![disappeared radio silence disappeared radio silence](https://www.tvguide.co.uk/channel_logos/870.png)
bookstore where I began this reading project. On my first day, I was surprised to discover a mirror image of the D.C. I recently returned to Berlin to work on a radio documentary about my search for silence. The quietest place I’ve ever lived is Germany, where sound regulations, urban forests and the occasional act of public shushing creates a different sonic landscape.
![disappeared radio silence disappeared radio silence](https://static.dw.com/image/52580220_401.jpg)

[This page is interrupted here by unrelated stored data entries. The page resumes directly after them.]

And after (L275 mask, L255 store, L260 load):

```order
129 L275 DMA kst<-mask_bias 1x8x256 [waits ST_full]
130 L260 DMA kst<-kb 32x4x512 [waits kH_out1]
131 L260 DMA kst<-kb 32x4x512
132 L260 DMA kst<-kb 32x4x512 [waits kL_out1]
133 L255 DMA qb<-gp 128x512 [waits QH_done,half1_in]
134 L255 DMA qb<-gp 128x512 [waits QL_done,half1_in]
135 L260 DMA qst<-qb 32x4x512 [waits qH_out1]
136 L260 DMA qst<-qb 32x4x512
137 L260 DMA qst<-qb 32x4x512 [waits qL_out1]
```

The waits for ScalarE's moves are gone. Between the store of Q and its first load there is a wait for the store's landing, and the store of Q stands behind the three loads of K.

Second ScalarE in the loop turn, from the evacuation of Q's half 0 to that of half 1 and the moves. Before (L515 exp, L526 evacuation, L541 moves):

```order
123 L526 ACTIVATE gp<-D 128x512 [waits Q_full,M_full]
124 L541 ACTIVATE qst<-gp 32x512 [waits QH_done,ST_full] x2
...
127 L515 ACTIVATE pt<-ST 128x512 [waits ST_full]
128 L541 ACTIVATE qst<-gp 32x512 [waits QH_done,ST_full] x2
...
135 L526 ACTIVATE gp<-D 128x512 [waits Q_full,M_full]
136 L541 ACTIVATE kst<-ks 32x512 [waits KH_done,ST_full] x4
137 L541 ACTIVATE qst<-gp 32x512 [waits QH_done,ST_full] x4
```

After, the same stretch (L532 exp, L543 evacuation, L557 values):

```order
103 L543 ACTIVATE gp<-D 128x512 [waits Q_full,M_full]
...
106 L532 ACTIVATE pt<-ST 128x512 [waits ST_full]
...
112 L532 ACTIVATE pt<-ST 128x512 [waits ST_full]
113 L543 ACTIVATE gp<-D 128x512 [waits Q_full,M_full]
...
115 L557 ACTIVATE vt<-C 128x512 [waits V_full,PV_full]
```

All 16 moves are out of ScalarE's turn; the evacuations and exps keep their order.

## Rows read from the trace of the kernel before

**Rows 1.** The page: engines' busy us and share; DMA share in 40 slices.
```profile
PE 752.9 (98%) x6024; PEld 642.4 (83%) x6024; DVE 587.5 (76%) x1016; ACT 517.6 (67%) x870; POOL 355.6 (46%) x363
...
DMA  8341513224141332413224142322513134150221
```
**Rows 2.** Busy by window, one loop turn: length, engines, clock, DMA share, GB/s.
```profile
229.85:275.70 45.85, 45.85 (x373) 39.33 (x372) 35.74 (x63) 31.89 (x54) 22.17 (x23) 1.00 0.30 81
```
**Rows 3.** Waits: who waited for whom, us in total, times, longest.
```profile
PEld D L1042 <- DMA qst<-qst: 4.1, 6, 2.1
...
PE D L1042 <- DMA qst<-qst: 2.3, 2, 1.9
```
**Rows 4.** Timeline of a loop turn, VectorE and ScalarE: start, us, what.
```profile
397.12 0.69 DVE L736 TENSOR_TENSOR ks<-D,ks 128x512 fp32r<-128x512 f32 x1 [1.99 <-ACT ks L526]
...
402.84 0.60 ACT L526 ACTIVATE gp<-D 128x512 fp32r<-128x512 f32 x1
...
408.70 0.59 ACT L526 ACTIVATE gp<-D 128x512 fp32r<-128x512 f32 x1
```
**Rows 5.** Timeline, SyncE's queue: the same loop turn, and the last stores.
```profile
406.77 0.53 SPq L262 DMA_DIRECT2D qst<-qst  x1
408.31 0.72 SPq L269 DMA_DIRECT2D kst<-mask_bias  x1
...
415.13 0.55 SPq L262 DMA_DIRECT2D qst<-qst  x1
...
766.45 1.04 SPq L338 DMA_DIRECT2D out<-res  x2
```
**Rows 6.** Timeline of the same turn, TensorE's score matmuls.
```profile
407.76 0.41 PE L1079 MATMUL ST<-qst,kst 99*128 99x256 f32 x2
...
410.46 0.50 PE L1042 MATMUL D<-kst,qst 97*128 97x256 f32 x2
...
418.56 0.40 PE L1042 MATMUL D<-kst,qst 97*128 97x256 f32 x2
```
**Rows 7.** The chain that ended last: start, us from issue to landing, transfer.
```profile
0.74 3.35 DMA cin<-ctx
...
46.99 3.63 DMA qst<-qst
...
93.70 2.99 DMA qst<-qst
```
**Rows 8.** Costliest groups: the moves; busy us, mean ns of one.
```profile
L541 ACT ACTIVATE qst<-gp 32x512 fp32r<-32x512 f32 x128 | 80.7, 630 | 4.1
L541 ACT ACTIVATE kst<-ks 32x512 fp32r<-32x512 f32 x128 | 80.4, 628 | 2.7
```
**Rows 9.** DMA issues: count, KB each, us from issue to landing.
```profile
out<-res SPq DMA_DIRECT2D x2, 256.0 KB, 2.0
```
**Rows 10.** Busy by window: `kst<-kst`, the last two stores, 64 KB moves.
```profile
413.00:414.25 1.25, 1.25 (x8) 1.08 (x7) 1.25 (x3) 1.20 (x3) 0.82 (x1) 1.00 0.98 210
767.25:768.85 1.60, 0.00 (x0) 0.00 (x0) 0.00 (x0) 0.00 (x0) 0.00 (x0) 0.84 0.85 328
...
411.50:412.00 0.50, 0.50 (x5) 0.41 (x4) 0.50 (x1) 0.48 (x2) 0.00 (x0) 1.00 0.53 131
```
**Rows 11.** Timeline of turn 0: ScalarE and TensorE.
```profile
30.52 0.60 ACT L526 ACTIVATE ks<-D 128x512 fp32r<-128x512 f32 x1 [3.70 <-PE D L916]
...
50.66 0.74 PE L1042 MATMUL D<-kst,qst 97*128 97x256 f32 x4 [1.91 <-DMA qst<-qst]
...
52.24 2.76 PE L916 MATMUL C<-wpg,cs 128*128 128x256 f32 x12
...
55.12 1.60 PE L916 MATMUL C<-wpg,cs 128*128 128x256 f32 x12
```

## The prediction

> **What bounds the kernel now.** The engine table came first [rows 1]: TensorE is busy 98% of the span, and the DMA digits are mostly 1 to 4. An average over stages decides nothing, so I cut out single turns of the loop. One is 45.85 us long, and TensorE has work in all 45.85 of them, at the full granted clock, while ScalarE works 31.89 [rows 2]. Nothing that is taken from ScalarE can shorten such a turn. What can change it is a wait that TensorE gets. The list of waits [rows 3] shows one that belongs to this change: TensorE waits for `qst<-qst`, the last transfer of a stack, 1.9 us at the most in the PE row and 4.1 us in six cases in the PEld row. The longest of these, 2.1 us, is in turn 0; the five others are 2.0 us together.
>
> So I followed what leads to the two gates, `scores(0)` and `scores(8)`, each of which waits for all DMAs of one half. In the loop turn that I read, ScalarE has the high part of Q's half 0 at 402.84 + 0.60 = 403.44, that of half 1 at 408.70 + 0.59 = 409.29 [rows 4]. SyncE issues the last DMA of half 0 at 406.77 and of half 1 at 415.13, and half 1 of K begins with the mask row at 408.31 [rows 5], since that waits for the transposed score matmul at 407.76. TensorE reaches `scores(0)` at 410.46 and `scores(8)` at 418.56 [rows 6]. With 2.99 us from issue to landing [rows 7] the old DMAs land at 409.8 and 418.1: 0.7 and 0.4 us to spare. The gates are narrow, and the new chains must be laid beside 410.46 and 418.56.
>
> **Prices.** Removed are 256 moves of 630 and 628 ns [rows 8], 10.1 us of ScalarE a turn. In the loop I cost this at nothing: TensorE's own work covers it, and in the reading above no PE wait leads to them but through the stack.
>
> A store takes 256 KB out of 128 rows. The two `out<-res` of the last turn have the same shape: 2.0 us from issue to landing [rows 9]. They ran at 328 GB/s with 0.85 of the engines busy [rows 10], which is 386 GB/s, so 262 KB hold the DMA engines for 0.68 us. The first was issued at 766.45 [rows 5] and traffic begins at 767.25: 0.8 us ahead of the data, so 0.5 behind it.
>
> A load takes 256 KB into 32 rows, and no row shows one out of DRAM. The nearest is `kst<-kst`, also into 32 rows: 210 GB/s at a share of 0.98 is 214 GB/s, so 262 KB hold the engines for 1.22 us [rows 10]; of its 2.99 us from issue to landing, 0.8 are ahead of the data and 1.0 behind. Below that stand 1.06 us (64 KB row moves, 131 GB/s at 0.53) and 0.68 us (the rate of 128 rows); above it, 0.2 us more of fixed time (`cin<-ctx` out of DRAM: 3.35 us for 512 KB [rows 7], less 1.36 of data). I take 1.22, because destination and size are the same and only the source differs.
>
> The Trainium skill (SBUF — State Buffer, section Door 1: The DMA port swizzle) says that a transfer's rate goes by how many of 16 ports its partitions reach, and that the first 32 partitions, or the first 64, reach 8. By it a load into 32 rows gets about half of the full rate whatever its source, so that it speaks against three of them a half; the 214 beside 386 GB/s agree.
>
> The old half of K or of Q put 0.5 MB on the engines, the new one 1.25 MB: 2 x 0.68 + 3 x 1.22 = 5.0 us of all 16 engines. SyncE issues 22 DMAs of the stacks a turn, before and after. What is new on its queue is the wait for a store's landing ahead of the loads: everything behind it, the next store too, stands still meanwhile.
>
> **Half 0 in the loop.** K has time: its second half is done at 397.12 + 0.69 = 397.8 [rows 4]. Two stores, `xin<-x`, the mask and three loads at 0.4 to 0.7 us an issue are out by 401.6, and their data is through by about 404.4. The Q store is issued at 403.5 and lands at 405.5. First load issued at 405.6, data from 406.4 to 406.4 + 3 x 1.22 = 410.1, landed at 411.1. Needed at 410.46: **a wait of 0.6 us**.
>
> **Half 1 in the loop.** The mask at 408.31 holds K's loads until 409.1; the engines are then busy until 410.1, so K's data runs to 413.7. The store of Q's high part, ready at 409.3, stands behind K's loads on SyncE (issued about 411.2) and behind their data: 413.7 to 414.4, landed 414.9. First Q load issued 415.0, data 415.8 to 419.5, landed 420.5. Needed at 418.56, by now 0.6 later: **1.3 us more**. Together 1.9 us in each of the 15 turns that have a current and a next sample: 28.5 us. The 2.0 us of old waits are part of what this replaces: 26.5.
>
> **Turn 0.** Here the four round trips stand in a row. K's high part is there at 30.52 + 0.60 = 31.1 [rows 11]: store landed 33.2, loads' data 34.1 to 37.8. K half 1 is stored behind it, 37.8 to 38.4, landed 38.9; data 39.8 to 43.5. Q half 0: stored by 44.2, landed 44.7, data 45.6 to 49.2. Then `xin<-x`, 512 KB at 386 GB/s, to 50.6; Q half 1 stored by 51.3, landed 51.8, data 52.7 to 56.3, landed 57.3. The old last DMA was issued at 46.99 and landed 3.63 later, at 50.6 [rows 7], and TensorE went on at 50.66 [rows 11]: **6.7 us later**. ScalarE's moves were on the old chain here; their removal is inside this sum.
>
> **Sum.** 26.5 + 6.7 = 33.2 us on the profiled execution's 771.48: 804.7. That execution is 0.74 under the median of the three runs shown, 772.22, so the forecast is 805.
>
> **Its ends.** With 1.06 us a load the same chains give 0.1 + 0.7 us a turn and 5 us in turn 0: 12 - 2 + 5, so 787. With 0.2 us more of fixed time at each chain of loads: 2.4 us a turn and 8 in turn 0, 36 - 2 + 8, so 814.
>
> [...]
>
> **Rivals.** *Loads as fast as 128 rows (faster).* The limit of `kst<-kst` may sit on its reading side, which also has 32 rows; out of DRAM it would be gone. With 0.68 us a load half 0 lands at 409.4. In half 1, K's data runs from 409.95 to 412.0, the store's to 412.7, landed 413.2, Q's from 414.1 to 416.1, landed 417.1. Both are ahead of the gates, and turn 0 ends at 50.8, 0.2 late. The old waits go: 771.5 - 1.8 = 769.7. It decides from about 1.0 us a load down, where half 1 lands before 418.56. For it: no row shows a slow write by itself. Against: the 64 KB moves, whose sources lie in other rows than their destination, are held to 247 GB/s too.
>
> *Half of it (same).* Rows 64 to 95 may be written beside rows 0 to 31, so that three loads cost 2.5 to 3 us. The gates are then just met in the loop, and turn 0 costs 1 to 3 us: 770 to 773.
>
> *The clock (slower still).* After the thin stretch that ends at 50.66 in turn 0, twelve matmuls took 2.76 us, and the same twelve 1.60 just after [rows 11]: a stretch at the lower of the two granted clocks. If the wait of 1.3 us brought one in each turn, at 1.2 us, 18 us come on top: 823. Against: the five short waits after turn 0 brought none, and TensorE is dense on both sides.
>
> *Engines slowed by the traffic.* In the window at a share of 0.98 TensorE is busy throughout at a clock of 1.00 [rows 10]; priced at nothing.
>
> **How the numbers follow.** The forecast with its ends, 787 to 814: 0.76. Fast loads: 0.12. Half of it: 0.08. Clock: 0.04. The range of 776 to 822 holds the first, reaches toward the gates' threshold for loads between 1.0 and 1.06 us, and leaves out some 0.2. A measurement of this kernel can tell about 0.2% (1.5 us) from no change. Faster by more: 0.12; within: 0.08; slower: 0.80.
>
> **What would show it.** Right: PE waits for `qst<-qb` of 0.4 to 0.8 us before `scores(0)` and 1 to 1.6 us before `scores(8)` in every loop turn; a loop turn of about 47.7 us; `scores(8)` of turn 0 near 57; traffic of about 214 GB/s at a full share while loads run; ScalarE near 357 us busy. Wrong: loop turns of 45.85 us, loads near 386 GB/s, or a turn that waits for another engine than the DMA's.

“Shutting out the world is not about turning your back on your surroundings,” he writes, “but rather the opposite: it is seeing the world a bit more clearly, staying a course and trying to love your life.” Kagge’s book was a visual feast of hazy horizons and poetic sentences about the value of silence. When I bought my first guide to silence, aptly titled “Silence,” by the Norwegian writer and explorer Erling Kagge, I was comforted to learn that I wasn’t alone in my struggle. I confess to a smartphone addiction and an unhealthy volume of streaming, bingeing and reading restlessness. For a long time, I thought I was alone in my inability to be present. It is the cumulative experience of personal space and a mind at rest, with room to think and contemplate.
![disappeared radio silence disappeared radio silence](https://youredrivingmewilde.files.wordpress.com/2016/02/radio-silence1.jpg)
Silence is more than the absence of noise. I’m tempted to dismiss my growing obsession with books about silence as a frivolous longing for “chicken soup for an angsty soul.” But the rise of this family of books speaks to a real need - and void - in contemporary life.